The genesis of tragedy cannot be explained by saying that things happen, after all, just as tragically in real life. Art is not an imitation of nature but its metaphysical supplement, raised up beside it in order to overcome it. Nietzsche, The Birth of Tragedy
Zeus has led us on to know,
The Helmsman lays it down as law
that we must suffer, suffer into truth. the Chorus of Aeschylus’ Agamemnon
Twenty five centuries ago, on a hillside in Athens, Greeks would gather excitedly to watch men and women murdered, maimed, and driven to madness on the stage. They did this in religious festivals dedicated to their gods. Tragedy was for these Greeks a spectacle, a rite, and a source of wisdom. It helped them figure out who they were: it showed them situated precariously between civilization and savagery, between the bestial and the divine. In the theater, Greeks confronted their aspirations for nobility and justice and their despair at their all too human fragility. Occasionally they saw themselves triumph, beyond all expectation.
Twenty five centuries later, on the other side of the world, Aeschylus, Sophocles, and Euripides still invite us to suffer into truth, alongside Orestes, Oedipus, Jason, and the other doomed heroes. The centuries have scarcely dimmed or softened the harsh light to which, and by which, we are exposed by theater’s first masters.

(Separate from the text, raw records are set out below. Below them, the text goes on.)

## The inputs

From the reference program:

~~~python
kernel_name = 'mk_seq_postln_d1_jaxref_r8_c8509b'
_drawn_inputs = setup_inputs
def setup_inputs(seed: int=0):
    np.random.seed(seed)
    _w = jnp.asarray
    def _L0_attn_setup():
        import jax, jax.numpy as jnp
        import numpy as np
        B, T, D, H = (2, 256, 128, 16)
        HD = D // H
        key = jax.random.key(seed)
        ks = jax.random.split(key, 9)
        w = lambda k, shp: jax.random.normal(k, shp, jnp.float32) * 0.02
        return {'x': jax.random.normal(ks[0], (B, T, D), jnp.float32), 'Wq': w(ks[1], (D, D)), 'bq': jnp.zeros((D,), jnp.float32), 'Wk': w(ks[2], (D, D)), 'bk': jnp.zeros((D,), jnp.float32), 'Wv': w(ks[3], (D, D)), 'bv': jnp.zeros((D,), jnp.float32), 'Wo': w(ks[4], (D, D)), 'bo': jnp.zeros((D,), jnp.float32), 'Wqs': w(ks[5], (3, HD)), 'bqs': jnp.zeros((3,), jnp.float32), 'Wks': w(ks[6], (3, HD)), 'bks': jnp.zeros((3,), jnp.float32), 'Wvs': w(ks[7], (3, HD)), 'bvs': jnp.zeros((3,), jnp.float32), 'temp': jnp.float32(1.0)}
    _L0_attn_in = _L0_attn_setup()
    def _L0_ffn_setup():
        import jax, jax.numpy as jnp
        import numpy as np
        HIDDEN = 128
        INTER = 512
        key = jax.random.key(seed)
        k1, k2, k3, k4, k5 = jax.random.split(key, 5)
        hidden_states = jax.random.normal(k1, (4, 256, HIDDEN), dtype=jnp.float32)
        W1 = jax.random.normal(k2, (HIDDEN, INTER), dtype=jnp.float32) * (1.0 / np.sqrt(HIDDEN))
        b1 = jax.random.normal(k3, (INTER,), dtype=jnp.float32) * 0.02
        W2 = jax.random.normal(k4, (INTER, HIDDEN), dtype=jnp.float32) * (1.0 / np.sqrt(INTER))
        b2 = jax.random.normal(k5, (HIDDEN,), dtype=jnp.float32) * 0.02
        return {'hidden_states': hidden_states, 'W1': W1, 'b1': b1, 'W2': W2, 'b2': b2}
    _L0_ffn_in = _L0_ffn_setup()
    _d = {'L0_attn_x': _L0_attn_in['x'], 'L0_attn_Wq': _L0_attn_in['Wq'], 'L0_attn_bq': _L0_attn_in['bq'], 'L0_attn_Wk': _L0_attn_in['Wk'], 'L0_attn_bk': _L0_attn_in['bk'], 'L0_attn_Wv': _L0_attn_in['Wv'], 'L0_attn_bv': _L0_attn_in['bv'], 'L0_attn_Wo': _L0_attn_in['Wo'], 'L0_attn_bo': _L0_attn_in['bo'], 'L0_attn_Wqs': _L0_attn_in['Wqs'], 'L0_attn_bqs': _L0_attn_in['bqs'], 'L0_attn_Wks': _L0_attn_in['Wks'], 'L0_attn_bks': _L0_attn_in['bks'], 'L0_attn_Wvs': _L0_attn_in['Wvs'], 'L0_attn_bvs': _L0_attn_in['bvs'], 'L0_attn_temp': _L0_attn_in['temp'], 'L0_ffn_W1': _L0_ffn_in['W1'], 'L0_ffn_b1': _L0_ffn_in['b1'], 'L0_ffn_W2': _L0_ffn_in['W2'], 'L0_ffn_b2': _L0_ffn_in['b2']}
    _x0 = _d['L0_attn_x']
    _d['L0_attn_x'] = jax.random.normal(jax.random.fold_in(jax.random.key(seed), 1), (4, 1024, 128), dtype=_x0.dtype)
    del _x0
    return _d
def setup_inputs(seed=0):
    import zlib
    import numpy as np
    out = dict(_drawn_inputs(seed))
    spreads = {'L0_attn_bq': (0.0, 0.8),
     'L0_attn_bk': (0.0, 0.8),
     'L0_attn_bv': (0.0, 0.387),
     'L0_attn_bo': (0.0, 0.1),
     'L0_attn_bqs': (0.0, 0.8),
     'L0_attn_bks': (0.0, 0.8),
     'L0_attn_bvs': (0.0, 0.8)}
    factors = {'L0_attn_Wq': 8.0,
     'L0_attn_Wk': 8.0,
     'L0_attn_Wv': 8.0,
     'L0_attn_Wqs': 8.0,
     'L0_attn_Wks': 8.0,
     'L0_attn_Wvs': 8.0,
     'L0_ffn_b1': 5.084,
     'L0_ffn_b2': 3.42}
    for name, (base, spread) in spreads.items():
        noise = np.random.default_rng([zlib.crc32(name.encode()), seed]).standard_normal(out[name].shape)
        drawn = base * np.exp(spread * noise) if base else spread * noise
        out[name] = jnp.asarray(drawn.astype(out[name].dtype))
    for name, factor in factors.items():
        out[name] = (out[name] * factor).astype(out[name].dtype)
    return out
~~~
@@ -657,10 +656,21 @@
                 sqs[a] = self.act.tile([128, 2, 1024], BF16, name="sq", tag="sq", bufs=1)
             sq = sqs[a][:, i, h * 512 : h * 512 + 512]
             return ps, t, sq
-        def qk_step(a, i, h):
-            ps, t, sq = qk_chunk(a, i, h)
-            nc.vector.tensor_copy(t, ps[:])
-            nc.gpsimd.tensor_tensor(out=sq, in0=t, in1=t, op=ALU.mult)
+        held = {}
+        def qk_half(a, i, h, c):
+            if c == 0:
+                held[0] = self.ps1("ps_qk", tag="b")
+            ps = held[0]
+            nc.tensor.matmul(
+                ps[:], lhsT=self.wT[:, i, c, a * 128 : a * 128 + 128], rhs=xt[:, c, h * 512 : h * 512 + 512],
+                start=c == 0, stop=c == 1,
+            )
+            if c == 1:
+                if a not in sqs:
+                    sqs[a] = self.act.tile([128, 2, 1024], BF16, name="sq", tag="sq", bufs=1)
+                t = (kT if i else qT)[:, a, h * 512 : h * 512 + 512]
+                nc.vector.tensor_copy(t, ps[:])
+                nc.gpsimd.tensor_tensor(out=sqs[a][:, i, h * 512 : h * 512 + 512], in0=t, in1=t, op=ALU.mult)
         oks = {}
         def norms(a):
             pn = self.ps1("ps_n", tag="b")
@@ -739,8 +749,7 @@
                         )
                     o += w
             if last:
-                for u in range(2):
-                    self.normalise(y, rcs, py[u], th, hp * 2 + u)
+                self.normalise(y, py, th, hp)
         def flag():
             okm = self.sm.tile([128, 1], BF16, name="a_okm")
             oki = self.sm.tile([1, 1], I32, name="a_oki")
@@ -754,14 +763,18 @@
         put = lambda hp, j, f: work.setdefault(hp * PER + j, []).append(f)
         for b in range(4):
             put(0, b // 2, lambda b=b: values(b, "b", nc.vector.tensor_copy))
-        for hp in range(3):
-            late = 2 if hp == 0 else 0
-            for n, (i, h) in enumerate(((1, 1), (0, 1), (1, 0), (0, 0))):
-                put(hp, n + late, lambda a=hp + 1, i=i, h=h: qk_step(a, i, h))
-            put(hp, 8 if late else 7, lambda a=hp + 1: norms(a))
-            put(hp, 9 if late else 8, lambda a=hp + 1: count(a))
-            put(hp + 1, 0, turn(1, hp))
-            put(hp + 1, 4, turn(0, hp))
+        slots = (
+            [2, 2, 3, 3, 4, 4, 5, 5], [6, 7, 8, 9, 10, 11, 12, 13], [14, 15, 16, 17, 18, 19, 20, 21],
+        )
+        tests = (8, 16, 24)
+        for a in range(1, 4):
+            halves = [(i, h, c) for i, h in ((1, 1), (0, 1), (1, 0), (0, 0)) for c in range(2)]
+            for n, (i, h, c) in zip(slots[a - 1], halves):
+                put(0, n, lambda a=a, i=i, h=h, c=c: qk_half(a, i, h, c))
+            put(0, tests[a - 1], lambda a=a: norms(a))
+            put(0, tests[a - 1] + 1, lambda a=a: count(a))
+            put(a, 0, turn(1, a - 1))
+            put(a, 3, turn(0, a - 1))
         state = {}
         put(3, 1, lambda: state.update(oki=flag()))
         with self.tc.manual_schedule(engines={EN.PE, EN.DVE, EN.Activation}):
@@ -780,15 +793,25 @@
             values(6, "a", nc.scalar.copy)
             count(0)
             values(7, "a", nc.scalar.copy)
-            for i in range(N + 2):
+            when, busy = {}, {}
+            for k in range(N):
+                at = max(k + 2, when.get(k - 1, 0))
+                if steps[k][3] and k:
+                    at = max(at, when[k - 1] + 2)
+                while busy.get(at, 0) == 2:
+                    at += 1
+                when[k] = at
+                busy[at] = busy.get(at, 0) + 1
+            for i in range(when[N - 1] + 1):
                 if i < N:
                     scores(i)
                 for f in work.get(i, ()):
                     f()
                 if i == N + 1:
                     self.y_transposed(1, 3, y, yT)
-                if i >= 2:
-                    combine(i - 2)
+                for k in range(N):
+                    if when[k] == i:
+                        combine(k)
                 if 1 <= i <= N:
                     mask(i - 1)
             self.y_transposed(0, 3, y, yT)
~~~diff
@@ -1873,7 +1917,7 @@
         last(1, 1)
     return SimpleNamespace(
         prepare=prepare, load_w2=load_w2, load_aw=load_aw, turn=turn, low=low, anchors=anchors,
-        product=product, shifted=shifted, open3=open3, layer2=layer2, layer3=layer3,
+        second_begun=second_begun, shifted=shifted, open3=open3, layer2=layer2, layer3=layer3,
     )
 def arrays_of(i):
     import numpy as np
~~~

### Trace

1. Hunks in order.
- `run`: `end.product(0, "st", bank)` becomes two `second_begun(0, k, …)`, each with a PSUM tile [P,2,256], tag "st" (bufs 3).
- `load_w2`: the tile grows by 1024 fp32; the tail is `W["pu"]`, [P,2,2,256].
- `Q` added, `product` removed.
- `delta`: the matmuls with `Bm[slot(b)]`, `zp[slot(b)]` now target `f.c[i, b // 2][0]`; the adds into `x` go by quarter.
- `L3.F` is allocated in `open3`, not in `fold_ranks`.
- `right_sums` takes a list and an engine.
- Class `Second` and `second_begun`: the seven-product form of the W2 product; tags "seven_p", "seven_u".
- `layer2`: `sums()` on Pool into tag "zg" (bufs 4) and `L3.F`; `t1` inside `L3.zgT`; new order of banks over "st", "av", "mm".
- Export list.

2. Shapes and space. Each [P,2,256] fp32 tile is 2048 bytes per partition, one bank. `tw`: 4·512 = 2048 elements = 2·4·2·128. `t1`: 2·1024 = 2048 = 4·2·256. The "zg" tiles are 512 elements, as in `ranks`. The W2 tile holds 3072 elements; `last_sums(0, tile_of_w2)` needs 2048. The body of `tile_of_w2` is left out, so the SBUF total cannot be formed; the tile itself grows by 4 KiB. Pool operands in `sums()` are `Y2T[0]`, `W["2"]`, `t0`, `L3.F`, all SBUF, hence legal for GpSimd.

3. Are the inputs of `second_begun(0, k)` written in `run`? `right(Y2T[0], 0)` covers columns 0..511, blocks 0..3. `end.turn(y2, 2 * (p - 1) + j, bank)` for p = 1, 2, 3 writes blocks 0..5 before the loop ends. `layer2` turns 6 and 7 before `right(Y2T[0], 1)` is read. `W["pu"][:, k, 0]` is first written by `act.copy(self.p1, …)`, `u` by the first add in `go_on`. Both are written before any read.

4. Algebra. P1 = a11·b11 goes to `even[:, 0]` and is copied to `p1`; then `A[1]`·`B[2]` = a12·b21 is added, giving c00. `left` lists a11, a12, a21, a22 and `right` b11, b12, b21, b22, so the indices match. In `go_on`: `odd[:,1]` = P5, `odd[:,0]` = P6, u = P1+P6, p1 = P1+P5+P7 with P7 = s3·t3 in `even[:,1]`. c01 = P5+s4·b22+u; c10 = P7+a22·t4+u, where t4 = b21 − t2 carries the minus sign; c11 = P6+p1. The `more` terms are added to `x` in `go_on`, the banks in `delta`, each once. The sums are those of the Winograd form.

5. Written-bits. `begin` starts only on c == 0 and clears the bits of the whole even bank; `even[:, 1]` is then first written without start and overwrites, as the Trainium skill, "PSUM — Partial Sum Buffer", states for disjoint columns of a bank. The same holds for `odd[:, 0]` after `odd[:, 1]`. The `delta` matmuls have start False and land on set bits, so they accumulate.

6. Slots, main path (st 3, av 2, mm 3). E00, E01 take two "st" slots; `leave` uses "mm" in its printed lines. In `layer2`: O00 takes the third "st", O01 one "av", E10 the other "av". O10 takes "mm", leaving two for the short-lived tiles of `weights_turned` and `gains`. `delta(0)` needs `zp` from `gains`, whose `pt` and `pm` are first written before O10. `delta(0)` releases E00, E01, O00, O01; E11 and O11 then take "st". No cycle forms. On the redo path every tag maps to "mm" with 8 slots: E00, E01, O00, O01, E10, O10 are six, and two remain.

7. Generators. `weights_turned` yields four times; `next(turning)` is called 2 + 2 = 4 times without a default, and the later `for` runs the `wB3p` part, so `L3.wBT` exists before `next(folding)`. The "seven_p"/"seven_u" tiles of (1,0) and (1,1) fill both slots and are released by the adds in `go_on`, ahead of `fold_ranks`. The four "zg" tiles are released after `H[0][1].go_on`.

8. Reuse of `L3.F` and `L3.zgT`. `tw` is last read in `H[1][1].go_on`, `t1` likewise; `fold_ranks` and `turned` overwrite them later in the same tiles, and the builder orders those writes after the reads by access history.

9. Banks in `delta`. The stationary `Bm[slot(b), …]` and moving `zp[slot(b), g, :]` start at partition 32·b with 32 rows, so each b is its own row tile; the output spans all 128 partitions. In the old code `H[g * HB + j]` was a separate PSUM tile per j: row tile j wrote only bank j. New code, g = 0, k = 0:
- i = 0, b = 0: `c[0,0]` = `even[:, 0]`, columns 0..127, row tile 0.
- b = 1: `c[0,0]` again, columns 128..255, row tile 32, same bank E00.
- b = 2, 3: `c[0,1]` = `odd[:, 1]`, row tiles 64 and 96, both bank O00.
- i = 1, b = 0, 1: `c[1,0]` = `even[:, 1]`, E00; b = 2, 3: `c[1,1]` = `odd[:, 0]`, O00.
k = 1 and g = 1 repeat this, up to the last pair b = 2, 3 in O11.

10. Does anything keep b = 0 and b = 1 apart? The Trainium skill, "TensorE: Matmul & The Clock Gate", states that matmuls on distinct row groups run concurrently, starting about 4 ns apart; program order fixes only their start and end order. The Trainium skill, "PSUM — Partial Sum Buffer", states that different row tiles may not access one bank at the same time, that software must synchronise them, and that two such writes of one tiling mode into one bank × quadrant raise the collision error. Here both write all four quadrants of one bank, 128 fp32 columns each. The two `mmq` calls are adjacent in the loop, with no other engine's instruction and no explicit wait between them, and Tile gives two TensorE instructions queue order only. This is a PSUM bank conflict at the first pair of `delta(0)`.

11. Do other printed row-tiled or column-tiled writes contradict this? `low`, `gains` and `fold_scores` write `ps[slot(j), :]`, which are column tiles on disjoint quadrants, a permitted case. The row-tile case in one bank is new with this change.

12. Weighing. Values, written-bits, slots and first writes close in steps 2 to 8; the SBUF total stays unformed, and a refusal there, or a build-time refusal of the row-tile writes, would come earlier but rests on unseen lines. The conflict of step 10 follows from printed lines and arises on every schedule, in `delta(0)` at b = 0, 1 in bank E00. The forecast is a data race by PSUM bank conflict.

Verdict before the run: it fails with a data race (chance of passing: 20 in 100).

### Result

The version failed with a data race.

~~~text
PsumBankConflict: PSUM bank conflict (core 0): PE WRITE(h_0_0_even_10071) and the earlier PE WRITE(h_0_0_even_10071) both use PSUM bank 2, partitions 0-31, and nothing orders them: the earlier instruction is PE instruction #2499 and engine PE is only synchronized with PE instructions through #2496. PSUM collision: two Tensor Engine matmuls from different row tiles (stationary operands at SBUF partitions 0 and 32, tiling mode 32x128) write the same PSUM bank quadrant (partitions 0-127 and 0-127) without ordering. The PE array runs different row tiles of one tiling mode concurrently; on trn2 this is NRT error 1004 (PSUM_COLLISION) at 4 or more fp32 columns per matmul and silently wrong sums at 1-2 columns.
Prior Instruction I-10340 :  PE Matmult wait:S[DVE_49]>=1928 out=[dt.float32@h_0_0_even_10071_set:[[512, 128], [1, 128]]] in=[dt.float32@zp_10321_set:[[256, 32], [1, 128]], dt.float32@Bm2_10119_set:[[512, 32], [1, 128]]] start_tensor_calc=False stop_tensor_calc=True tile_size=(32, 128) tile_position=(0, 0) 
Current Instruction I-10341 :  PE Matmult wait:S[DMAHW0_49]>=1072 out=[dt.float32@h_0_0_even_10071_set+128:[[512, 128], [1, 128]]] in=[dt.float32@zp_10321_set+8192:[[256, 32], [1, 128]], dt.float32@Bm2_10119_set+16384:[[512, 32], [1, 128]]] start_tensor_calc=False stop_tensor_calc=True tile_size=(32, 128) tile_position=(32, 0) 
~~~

In this course, we study these playwrights’ tragedies partly in order to learn about ancient Greek views about fate, human nature, and divinity, among other themes. We also study them in order to face up to the hard teachings that the poets offer us about the same. We want to learn what tragedy is and what it can do for us. In these ambitions we will be helped by two profound interpreters of Greek tragedy, Aristotle and Friedrich Nietzsche.
Students will participate in seminars on the readings, stage scenes, and write interpretive and imaginative responses to the tragedies.
Texts to purchase: (see books page for required editions)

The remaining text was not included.